Furthermore, supplying
--aggressive
will tweak the--depth
and--window
options passed togit-repack
.
See thegc.aggressiveDepth
andgc.aggressiveWindow
settings below.
By using a larger window size we're more likely to find more optimal deltas.It's probably not worth it to use this option on a given repository without running tailored performance benchmarks on it.

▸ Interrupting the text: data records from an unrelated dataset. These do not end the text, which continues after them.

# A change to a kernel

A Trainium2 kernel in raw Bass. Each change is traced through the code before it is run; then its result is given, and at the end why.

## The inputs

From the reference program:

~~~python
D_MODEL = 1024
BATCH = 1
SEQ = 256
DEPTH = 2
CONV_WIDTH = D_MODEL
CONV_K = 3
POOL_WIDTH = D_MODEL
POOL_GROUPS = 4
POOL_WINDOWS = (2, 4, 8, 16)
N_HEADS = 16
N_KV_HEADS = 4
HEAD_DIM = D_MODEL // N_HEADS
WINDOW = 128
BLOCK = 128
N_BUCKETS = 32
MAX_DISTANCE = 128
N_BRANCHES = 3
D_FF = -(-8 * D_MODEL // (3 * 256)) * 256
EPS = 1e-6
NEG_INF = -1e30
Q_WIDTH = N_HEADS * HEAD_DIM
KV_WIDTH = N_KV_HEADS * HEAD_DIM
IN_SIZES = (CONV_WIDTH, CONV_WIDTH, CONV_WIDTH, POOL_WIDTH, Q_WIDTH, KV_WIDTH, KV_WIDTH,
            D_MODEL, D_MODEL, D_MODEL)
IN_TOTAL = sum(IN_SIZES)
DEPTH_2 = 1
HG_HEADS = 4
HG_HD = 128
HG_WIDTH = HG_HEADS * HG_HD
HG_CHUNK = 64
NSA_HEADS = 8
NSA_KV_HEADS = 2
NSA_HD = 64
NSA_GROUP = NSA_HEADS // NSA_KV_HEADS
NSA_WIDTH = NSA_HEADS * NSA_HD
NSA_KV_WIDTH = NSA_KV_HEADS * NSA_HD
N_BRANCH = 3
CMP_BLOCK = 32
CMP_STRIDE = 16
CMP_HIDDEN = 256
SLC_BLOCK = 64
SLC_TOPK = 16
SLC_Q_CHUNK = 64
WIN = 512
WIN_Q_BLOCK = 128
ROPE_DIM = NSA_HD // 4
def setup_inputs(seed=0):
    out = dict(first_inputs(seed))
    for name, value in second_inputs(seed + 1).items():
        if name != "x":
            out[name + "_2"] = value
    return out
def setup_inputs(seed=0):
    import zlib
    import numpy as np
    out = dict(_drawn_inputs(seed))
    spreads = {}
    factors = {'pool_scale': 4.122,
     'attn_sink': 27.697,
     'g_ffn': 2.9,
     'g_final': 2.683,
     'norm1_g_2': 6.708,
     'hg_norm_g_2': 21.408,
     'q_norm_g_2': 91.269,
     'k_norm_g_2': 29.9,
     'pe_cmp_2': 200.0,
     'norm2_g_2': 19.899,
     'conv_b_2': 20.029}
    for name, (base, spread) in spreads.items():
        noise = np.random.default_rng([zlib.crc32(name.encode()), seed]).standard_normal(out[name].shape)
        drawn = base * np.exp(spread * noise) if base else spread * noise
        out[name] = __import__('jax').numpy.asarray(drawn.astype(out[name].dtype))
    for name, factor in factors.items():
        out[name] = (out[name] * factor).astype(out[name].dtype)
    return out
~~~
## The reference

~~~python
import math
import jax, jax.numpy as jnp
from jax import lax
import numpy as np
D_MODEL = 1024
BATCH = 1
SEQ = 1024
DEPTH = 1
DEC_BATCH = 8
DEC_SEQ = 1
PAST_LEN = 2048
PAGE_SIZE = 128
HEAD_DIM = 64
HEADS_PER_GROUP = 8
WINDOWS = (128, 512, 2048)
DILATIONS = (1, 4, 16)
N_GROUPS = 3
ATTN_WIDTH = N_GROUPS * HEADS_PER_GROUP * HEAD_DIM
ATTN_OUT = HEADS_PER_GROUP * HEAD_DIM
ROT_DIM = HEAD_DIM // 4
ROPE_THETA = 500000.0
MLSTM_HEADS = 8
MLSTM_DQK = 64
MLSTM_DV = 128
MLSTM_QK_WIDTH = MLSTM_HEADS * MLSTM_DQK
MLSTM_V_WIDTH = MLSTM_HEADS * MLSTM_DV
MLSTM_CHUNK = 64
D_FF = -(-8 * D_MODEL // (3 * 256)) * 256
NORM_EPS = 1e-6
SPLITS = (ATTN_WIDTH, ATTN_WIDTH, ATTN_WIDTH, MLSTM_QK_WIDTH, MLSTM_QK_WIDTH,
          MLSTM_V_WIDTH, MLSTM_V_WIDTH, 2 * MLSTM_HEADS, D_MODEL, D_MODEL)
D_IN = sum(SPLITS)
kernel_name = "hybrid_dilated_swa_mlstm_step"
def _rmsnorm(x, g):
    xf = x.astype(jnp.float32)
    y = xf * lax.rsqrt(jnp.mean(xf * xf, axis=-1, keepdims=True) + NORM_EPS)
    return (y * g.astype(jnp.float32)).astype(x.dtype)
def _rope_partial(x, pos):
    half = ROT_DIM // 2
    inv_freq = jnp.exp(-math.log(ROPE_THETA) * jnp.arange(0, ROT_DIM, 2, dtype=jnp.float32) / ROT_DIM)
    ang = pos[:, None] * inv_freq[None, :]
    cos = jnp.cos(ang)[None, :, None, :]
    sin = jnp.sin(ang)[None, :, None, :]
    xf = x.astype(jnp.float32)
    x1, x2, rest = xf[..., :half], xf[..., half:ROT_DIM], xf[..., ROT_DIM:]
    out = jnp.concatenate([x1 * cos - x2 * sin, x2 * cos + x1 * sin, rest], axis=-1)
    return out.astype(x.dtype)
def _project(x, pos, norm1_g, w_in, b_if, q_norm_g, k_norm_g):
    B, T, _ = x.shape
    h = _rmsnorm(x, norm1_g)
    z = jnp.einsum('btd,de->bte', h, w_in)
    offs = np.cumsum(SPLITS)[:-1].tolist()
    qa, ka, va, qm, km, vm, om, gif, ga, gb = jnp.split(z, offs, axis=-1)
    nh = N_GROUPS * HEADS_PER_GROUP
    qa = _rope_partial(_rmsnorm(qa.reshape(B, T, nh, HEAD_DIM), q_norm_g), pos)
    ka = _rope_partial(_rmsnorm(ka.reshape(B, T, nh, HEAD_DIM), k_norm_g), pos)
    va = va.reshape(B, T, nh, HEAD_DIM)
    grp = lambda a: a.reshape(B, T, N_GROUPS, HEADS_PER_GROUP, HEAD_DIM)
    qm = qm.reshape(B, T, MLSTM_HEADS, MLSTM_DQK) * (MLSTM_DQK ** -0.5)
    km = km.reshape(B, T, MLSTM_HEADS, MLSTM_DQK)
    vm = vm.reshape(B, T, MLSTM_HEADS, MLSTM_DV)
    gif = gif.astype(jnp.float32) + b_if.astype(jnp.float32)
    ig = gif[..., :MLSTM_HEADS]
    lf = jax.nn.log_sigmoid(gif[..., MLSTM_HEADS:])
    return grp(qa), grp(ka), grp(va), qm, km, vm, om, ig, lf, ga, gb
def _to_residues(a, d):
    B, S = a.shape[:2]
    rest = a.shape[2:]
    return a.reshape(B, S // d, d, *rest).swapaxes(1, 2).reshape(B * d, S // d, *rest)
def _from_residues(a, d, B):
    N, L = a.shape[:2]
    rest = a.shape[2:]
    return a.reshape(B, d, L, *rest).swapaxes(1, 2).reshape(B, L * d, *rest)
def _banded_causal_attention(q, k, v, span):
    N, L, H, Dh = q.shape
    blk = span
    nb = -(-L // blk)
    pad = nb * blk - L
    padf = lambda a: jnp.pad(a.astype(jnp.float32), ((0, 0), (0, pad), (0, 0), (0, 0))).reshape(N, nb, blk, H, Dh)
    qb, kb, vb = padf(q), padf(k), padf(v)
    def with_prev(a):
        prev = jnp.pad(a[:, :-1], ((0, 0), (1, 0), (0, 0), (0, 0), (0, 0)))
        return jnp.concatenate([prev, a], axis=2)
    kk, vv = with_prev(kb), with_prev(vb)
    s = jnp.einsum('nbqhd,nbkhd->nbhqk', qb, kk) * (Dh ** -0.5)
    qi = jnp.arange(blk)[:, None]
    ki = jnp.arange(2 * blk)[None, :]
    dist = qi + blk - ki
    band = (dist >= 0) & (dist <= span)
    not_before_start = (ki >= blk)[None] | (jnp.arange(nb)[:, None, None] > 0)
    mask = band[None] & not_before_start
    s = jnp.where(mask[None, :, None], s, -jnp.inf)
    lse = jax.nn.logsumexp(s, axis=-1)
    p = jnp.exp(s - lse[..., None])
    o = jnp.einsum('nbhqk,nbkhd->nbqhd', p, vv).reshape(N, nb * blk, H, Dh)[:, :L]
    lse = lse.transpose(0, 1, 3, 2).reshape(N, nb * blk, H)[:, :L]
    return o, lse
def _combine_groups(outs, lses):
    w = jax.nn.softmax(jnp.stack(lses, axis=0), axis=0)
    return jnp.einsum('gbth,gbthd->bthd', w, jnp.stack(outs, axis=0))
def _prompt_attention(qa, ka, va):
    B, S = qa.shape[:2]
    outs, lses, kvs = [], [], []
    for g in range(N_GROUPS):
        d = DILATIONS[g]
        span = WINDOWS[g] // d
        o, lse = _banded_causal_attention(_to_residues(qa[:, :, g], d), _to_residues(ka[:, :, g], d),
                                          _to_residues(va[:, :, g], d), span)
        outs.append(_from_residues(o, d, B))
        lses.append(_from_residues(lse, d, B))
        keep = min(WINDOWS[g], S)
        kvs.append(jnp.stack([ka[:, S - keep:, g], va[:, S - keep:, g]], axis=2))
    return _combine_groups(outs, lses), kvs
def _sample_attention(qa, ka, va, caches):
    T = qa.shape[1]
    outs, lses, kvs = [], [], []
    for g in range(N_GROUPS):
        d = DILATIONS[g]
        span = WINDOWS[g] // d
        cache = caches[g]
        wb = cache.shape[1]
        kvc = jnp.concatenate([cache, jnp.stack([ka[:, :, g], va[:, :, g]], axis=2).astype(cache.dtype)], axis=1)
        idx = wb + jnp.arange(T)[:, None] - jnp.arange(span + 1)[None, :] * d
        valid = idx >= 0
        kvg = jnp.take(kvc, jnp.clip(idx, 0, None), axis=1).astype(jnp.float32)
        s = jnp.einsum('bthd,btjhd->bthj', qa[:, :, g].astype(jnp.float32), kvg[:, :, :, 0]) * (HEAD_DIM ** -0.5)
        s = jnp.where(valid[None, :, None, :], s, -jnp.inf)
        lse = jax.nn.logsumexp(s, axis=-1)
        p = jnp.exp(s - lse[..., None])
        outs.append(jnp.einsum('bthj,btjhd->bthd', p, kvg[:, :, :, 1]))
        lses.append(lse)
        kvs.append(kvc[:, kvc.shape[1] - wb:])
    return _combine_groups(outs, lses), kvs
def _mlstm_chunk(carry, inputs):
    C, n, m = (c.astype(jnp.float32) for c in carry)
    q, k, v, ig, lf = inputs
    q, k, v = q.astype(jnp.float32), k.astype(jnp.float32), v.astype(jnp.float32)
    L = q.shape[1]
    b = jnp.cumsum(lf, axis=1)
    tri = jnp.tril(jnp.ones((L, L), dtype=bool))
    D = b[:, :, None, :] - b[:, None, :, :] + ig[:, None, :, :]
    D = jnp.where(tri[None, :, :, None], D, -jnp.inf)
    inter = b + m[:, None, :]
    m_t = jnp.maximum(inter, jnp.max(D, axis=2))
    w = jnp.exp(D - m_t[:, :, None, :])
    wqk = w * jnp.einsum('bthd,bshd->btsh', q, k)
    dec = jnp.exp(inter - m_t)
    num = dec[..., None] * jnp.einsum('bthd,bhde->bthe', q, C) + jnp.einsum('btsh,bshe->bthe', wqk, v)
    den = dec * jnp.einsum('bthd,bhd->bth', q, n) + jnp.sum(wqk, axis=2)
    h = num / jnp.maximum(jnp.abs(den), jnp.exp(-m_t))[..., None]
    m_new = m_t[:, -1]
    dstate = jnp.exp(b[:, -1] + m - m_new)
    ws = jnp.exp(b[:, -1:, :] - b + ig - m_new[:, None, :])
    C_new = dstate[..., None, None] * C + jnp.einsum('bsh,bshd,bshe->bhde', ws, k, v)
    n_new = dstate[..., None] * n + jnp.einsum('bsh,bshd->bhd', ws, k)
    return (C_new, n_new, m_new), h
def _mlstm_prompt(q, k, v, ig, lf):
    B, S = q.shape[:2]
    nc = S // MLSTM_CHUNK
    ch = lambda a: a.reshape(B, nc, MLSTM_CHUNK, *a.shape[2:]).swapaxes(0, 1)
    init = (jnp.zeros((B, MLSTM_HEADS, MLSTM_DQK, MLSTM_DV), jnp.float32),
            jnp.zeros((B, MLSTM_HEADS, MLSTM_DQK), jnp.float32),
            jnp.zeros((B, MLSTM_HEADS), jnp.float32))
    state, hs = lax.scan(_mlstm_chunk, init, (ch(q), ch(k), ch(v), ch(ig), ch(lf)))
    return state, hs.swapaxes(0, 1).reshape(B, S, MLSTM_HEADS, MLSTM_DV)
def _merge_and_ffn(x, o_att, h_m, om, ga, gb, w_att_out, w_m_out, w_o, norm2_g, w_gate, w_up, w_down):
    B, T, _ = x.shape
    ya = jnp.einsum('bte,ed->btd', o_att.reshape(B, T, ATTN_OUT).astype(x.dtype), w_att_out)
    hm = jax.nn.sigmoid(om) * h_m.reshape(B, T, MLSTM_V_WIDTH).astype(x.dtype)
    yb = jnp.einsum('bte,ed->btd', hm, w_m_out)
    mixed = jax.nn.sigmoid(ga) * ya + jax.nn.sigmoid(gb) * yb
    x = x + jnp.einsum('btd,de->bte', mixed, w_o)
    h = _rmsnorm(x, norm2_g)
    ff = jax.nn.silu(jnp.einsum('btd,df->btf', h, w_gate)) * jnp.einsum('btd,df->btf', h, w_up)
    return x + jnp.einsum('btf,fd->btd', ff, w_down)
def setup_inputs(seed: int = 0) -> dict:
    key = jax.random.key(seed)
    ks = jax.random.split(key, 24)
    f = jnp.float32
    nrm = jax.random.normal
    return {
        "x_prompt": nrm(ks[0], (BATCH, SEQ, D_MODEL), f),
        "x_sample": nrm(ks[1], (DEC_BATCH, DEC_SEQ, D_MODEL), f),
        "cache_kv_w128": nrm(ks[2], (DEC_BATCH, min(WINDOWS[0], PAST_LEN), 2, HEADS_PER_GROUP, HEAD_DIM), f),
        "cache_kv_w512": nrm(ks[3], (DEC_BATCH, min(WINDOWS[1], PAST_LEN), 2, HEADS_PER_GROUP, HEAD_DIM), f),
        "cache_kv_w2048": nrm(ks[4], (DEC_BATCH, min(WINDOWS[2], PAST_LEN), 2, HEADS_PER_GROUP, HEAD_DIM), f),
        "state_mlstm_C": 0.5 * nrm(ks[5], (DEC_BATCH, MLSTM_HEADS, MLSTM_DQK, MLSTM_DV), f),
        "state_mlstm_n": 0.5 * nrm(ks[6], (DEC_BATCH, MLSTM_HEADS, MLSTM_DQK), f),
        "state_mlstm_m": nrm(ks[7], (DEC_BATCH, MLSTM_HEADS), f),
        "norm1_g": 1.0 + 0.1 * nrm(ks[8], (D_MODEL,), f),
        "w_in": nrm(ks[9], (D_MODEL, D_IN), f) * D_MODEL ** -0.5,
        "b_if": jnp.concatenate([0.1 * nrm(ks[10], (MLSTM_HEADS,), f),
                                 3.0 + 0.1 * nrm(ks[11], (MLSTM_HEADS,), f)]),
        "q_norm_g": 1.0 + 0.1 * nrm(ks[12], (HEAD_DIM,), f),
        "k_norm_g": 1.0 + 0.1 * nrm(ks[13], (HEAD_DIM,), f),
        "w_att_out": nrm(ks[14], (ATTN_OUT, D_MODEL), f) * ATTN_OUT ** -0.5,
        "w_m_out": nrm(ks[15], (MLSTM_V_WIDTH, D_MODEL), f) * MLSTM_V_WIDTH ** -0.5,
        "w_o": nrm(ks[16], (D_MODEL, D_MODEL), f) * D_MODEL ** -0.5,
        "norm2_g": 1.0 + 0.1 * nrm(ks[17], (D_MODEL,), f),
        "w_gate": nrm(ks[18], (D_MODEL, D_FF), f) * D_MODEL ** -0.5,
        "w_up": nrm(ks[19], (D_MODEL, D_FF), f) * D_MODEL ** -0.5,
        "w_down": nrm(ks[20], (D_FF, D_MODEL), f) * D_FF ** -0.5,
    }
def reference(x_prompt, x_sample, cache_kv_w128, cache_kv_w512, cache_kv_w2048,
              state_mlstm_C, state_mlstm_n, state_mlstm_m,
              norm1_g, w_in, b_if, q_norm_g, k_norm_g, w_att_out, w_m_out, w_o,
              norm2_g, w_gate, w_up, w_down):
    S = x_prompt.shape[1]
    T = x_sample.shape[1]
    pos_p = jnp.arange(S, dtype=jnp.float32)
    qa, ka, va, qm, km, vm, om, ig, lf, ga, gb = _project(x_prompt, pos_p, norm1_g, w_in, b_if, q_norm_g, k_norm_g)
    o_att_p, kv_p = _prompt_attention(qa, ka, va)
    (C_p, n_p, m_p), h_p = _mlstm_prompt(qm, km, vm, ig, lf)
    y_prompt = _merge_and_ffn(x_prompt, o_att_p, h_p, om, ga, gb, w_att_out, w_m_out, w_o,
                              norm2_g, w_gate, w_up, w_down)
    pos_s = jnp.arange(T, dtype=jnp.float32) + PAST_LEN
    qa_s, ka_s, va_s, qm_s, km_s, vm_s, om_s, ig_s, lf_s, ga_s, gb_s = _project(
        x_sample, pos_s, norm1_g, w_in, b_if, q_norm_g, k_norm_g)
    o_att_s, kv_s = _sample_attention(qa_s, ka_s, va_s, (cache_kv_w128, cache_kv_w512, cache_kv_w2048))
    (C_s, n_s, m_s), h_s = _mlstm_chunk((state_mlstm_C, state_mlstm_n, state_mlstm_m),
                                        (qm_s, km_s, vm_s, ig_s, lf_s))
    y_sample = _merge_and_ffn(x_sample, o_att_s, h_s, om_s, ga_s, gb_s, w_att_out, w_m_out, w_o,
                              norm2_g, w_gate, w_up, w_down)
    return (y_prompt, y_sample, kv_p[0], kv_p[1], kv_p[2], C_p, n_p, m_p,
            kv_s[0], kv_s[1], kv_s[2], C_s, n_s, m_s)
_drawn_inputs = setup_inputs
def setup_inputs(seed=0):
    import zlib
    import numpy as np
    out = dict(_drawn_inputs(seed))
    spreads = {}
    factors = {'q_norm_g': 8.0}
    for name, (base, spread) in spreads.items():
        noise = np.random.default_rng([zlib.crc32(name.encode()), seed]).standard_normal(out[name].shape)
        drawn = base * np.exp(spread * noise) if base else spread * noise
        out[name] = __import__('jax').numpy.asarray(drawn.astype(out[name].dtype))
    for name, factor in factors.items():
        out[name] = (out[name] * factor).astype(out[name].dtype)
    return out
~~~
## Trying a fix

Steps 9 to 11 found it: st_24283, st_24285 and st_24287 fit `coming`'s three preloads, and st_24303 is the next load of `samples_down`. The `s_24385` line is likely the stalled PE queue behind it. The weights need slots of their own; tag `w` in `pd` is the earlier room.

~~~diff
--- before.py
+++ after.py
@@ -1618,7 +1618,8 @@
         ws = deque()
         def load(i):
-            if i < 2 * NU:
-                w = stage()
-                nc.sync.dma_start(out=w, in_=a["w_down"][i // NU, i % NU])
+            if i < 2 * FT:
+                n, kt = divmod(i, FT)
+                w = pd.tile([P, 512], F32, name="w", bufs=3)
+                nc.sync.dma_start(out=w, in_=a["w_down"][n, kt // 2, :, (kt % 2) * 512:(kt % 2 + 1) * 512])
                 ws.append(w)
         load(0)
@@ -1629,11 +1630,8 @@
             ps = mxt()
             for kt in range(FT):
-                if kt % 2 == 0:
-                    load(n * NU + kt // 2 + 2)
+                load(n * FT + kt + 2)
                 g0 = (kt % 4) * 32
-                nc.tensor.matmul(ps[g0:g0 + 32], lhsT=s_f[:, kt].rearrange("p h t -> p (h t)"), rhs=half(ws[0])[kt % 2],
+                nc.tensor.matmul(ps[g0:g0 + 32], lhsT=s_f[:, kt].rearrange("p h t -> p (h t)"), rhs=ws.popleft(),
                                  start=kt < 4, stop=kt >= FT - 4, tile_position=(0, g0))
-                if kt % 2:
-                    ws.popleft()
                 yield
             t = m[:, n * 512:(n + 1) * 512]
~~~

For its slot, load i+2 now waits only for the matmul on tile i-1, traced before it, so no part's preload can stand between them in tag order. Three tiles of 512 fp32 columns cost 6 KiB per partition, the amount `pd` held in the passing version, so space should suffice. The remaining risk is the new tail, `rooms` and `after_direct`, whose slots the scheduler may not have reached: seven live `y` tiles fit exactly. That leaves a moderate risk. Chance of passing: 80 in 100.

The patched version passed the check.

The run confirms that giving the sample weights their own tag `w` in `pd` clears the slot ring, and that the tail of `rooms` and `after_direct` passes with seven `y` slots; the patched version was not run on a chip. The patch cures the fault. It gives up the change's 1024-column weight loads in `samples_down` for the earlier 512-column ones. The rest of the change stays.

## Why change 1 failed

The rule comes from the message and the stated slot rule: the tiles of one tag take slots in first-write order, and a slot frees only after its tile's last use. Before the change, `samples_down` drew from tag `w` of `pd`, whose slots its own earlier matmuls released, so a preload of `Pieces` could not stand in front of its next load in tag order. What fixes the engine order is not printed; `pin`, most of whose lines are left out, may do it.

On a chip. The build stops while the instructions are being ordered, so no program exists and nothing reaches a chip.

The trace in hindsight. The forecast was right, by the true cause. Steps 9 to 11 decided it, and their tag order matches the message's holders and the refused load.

It takes a lot more time, and the resulting space/delta optimization may or may not be worth it. Not using this at all is the right trade-off for most users and their repositories.
挑衅的
当
--aggressive
选项被提供时,git-repack
将与被调用-f
的标志,这反过来将传递--no-reuse-delta
到GIT中包对象。
这将丢弃任何现有的增量并重新计算它们,代价是在重新打包上花费更多的时间。这种影响大多是持久的,例如,当包和松散的对象合并到另一个包中时,该包中现有的增量可能会被重新使用,但也有各种情况,我们可能会从较新的增量中选择次优增量包代替。
此外,提供
--aggressive
将调整传递给的--depth
和--window
选项git-repack
。
请参阅下面的gc.aggressiveDepth
和gc.aggressiveWindow
设置。
通过使用更大的窗口大小,我们更有可能找到更多的最佳增量。在给定的存储库上使用此选项而不在其上运行定制的性能基准测试可能不值得。
这需要更多的时间,并且由此产生的空间/增量优化可能值得也可能不值得。对于大多数用户及其存储库来说,根本不使用它是正确的权衡。
And (commit 080a448):
并且(提交 080a448):
gc
docs: note how--aggressive
impacts--window
&--depth
Since 07e7dbf(
gc
: default aggressive depth to 50, 2016-08-11, Git v2.10.1) we somewhat confusingly use the same depth under--aggressive
as we do by default.As noted in that commit that makes sense, it was wrong to make more depth the default for "aggressive", and thus save disk space at the expense of runtime performance, which is usually the opposite of someone who'd like "aggressive gc" wants.
gc
文档:注意如何--aggressive
影响--window
&--depth
自07e7dbf(
gc
:默认激进深度为 50,2016 年 8 月 11 日,Git v2.10.1)以来,我们有些混淆地使用与--aggressive
默认情况下相同的深度。正如在那个有意义的提交中指出的那样,将更多深度作为“积极”的默认设置是错误的,从而以运行时性能为代价节省磁盘空间,这通常与喜欢“积极gc”的人相反想要。